Tesseract-ocr works best on images of characters which meet the following criteria:

  • The input image should have atleast 300 dpi

  • The input image should be black and white

  • There should be minimal noise in the input image (i.e. the text should be clearly distinguishable from the background)

  • Text lines should be straight

  • The image should be centered around the text to be detected

(See the tesseract-ocr wiki for further details)

For a given input image, tesseract will try to pre-process and clean the image to meet these criteria, but to maximise your detection accuracy, it is best to do the pre-processing yourself.

Based on the input image you provided, the main problem is that there is too much background noise. To remove the background noise from the text in the image, I have found that applying the Stroke Width Transform (SWT) algorithm with a threshold value to remove noise gives promising results. A fast implementation of SWT with many configurable parameters is provided in the libCCV library.

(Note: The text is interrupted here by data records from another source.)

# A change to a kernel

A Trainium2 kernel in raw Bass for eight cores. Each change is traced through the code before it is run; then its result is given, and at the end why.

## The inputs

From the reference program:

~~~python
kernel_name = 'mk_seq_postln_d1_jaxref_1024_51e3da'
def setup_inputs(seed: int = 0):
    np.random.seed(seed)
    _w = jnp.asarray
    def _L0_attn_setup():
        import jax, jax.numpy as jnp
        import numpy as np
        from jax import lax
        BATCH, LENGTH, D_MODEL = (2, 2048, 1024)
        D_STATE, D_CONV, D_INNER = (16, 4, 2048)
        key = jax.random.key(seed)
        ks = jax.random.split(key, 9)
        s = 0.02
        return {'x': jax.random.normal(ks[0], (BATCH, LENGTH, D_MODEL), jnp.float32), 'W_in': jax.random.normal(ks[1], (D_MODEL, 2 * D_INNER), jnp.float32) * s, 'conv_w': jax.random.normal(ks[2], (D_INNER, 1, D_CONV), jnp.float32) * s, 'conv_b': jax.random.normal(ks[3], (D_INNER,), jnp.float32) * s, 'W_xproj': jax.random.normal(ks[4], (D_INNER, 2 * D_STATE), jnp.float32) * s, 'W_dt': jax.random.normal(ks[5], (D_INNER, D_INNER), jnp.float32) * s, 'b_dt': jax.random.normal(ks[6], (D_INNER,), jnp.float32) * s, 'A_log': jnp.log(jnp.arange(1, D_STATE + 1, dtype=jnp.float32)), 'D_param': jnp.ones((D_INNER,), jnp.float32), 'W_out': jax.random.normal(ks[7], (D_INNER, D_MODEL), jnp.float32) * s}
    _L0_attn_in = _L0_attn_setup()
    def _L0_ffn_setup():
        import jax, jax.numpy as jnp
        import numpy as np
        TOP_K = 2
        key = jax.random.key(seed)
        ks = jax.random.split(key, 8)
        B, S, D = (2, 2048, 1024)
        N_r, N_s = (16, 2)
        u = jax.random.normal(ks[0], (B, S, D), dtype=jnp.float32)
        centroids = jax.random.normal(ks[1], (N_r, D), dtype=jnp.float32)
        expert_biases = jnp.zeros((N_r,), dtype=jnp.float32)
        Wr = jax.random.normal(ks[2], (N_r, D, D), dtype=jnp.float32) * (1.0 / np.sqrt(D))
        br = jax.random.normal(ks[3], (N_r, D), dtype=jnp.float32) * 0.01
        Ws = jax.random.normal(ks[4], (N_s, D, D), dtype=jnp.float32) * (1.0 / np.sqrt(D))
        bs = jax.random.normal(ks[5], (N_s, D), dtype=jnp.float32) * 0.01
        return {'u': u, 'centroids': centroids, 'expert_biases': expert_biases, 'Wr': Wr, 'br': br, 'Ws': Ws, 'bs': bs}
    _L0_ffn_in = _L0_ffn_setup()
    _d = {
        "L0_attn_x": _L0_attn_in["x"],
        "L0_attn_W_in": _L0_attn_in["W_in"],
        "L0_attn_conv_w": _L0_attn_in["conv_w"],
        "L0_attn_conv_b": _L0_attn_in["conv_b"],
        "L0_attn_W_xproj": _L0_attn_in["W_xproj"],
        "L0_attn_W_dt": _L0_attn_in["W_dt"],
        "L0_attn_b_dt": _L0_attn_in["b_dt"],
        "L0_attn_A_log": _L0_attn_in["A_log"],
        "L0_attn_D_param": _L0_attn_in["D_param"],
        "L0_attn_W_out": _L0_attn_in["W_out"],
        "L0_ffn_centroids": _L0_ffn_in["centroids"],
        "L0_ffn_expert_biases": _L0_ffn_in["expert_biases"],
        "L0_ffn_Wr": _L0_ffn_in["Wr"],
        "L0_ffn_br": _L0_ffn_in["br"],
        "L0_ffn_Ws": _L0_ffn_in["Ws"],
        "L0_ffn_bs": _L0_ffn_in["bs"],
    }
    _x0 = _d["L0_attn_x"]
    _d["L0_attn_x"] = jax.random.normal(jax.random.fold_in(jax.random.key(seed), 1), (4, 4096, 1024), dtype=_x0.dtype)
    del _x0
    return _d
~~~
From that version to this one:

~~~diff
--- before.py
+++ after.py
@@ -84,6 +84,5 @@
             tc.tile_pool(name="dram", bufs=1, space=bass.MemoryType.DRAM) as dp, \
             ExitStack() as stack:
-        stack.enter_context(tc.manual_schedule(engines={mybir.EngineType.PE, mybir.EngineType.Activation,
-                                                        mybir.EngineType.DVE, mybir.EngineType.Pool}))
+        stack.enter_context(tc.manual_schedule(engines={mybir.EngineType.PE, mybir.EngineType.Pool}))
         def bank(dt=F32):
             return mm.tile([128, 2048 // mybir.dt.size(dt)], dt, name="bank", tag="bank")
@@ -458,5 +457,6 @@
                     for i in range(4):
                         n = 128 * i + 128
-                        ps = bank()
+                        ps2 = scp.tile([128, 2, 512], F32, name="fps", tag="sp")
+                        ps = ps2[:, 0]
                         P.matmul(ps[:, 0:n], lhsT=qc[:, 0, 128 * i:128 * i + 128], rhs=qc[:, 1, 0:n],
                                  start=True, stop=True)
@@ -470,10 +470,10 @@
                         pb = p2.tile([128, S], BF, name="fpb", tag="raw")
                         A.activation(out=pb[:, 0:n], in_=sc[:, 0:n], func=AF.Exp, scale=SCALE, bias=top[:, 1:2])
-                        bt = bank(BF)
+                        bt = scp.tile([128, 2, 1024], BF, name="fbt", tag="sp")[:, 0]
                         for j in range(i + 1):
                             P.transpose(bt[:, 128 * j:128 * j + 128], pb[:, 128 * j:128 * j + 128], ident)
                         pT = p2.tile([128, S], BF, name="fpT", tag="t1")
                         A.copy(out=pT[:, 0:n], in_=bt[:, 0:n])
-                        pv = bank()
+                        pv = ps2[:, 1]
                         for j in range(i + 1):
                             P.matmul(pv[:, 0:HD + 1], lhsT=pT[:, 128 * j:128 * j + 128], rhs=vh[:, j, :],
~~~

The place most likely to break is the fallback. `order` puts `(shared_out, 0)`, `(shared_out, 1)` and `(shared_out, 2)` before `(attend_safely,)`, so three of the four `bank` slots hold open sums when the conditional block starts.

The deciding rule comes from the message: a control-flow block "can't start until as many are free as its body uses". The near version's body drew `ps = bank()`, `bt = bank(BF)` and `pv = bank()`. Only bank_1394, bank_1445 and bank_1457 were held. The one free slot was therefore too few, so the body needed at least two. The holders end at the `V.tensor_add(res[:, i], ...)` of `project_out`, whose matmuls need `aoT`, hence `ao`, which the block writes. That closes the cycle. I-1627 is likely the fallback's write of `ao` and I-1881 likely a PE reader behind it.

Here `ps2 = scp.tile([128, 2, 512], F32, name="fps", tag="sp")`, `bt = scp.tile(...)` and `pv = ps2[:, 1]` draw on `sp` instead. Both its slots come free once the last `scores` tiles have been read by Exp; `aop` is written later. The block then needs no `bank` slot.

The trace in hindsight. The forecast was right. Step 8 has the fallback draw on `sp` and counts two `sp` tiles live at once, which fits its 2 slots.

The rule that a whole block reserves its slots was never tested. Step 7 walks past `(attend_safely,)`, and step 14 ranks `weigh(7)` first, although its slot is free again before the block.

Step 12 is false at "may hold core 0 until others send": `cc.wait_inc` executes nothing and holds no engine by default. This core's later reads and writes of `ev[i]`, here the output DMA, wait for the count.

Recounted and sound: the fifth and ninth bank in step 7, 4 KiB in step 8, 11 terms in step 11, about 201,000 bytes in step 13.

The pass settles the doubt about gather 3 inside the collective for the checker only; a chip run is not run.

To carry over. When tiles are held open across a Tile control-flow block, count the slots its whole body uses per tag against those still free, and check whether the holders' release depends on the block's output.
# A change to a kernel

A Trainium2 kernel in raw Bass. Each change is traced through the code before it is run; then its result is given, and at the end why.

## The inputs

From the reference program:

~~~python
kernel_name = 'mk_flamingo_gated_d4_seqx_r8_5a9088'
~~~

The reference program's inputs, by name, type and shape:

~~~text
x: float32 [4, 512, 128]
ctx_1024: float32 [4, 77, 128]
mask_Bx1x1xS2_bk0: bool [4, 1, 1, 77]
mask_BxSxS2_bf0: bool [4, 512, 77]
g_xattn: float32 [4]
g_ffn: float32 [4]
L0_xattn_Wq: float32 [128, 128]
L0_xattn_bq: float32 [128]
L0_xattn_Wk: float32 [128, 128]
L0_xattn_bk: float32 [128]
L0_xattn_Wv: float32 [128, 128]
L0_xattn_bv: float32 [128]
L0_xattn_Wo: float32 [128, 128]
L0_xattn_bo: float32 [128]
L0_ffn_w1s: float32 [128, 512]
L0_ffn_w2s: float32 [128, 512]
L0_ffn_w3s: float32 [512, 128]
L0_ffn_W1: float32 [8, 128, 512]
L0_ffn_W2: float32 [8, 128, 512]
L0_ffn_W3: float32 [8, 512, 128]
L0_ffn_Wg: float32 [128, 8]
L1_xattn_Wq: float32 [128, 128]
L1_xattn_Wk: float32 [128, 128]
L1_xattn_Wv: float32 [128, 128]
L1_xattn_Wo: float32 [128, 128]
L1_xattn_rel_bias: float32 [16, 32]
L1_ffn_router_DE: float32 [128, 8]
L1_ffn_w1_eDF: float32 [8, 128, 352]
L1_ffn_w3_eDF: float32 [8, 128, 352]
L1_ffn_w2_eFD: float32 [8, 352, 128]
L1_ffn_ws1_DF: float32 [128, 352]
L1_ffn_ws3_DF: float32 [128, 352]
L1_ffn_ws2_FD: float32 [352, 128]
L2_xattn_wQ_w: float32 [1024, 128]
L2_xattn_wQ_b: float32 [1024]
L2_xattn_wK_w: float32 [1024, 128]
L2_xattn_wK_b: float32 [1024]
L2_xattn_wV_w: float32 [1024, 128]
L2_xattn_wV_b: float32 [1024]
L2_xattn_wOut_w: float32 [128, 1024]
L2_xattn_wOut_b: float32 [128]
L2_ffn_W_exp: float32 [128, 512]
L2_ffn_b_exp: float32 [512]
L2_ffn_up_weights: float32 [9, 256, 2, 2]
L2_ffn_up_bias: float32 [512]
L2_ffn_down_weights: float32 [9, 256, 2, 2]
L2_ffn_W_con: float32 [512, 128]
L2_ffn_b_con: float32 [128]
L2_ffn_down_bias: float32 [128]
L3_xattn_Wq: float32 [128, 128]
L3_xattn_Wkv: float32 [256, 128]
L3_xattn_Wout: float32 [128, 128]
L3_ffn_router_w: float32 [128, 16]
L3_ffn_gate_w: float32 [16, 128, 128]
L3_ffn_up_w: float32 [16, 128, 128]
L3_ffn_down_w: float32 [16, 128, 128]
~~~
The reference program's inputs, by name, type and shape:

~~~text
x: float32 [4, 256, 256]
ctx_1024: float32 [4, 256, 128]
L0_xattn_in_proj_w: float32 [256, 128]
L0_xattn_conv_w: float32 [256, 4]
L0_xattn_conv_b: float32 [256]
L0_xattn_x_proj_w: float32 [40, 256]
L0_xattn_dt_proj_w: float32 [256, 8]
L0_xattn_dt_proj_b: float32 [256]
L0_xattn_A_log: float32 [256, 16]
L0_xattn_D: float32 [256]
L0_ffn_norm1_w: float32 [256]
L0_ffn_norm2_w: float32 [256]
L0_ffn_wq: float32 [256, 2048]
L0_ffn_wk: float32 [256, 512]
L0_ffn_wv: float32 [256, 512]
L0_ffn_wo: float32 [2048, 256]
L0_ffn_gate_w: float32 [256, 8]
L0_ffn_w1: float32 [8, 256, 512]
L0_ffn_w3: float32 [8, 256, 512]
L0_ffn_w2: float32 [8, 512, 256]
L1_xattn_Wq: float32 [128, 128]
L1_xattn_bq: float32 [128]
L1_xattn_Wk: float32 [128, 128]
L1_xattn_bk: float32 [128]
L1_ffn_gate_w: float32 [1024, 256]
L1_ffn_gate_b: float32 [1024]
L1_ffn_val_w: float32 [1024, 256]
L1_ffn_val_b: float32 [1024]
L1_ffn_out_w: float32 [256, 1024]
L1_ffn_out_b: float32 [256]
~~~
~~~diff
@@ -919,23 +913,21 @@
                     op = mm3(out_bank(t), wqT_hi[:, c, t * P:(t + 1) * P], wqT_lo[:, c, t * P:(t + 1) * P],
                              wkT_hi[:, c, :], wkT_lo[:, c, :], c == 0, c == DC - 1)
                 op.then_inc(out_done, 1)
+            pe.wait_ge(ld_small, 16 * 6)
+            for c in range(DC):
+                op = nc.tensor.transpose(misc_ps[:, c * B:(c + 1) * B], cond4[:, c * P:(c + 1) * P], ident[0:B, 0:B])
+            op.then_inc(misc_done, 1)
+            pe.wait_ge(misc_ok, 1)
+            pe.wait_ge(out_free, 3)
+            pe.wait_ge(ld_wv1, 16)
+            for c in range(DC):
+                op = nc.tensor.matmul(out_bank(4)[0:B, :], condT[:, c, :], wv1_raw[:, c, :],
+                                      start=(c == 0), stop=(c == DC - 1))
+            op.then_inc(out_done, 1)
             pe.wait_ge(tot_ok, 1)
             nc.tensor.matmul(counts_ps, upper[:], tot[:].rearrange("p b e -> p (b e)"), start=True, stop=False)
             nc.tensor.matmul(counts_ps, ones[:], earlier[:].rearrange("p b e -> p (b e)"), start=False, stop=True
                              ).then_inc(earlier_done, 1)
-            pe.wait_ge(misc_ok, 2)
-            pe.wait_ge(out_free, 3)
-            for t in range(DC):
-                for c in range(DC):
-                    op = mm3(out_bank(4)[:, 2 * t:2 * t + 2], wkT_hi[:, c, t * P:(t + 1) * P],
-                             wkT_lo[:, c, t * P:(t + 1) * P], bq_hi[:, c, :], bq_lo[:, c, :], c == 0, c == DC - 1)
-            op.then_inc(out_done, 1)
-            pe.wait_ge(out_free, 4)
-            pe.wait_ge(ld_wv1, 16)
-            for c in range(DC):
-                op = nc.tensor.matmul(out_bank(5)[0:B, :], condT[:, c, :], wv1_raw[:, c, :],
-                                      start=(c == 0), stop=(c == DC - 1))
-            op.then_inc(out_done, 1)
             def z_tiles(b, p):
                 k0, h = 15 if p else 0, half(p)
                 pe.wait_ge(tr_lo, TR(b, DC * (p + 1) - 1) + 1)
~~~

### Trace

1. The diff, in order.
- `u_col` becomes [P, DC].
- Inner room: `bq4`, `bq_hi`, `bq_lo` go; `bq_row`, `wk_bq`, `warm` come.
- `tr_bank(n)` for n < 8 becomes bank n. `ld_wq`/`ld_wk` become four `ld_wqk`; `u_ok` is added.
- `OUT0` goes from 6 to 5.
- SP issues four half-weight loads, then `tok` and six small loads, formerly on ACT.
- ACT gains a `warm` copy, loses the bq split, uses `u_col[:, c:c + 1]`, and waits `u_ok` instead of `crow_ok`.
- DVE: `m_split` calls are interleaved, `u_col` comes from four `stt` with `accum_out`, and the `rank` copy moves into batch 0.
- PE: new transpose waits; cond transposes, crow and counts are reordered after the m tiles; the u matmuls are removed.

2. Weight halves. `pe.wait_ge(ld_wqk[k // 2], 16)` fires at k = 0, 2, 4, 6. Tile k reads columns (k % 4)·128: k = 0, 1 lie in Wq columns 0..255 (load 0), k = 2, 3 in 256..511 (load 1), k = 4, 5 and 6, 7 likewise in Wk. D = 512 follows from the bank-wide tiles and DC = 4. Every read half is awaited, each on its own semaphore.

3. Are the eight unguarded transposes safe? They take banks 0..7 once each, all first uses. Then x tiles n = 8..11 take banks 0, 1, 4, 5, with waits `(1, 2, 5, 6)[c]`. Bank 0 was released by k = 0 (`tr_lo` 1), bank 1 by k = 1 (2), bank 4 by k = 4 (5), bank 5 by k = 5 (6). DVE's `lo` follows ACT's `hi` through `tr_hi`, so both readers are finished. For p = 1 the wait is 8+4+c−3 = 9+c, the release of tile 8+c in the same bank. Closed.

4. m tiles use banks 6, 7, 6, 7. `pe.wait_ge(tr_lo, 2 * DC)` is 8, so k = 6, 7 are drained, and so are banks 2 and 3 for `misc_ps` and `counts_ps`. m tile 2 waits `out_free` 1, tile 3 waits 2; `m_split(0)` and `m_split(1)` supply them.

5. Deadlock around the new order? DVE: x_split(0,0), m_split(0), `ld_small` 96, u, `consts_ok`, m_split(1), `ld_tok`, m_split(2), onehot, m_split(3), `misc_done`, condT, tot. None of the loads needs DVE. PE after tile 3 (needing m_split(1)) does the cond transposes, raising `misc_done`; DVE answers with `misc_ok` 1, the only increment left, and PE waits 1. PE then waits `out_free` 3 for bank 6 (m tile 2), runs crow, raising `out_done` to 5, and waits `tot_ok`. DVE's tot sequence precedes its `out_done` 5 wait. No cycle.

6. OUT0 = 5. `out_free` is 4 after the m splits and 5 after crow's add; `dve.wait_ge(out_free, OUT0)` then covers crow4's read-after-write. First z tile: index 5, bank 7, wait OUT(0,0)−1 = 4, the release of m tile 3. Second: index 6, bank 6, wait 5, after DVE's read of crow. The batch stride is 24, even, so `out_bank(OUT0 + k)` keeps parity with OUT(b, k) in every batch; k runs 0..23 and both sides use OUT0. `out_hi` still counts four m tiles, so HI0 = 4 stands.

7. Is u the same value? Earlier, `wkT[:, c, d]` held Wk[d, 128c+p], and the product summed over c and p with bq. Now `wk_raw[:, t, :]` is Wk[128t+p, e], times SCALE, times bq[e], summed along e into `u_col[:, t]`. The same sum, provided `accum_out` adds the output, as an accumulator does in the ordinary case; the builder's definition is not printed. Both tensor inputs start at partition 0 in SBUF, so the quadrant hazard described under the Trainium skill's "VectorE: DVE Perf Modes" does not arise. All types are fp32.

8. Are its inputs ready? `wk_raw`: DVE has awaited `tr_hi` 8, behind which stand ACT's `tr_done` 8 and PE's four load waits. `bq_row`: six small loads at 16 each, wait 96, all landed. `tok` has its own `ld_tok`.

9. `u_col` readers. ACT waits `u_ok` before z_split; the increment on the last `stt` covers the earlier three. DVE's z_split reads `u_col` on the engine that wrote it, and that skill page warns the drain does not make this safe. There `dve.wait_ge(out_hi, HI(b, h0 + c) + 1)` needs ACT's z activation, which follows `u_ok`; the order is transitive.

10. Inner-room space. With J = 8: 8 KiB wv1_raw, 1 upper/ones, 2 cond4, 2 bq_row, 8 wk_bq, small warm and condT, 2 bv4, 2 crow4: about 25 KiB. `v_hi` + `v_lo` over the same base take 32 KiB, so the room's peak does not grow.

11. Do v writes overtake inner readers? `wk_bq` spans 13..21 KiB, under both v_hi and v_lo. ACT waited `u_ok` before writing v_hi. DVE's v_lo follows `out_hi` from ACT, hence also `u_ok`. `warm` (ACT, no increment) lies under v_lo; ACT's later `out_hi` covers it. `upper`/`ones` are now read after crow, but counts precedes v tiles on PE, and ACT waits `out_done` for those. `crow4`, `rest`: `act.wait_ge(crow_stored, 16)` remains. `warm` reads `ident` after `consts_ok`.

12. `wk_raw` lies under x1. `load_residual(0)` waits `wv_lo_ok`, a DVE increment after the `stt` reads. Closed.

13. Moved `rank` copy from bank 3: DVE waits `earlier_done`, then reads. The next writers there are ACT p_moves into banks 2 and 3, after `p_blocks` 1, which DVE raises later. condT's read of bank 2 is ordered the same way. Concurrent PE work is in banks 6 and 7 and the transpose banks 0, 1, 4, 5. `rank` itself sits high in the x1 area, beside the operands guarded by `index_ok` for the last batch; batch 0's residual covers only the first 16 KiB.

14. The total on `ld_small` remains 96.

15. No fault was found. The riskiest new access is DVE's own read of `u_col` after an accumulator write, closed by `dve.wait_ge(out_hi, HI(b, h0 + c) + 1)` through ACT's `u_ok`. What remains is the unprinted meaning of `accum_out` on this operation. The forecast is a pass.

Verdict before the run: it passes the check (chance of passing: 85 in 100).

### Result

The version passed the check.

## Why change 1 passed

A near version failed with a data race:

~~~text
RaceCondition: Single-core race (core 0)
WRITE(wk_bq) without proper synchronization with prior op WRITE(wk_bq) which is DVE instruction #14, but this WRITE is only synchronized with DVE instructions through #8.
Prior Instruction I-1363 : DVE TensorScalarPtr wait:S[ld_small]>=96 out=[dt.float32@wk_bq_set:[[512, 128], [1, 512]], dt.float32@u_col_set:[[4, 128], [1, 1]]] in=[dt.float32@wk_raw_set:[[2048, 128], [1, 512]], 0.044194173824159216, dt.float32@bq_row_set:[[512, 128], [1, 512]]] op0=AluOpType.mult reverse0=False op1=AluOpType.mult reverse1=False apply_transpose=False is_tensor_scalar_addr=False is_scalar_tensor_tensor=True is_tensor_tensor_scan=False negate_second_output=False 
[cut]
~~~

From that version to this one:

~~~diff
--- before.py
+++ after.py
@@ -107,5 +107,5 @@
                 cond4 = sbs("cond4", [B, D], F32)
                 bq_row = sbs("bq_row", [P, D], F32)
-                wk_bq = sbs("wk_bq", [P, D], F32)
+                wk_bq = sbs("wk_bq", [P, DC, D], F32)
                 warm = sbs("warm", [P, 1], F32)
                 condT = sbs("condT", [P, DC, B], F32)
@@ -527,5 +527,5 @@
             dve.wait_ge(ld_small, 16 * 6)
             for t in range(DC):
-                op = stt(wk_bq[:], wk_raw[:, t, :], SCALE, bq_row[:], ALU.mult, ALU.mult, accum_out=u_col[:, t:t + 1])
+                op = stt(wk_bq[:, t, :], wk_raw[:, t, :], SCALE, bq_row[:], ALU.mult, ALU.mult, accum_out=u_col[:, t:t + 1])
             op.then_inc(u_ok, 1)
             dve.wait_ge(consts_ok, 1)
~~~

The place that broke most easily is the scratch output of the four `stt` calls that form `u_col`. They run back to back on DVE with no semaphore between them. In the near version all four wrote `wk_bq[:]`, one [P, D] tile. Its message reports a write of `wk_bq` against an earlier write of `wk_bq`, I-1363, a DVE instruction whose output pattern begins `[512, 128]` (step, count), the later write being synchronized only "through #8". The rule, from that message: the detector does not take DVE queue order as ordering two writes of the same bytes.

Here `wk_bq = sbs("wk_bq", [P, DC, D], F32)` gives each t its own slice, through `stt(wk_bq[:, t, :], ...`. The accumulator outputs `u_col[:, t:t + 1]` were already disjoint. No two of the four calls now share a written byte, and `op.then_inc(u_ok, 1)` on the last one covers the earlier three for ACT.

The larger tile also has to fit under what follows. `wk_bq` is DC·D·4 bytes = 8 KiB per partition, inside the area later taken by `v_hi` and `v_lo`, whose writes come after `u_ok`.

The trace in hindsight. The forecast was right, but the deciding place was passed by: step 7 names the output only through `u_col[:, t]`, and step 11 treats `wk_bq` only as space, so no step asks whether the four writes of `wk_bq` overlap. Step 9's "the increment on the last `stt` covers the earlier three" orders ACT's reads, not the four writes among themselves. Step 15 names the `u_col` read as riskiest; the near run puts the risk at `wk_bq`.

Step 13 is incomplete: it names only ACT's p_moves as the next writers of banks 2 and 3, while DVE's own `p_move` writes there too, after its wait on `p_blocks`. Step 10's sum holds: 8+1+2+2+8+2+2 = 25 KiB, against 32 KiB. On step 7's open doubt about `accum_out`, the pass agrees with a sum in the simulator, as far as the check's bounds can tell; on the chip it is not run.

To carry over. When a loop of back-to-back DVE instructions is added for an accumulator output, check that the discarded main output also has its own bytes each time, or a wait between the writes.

How well it cleans the image depends on a number of factors including image size, uniformity of stroke width and other input parameters to the algorithm. A list of the configurable parameters is provided here.

You then pass the output of SWT to tesseract to obtain the text values of characters in the image.

If the image passed to tesseract still contains some noise, it may return some false detections such as punctuation characters. Given that the image you are processing is likely to only contain letters and numbers a-z A-Z 0-9, you can simply apply a regex to the output to remove any final false detections.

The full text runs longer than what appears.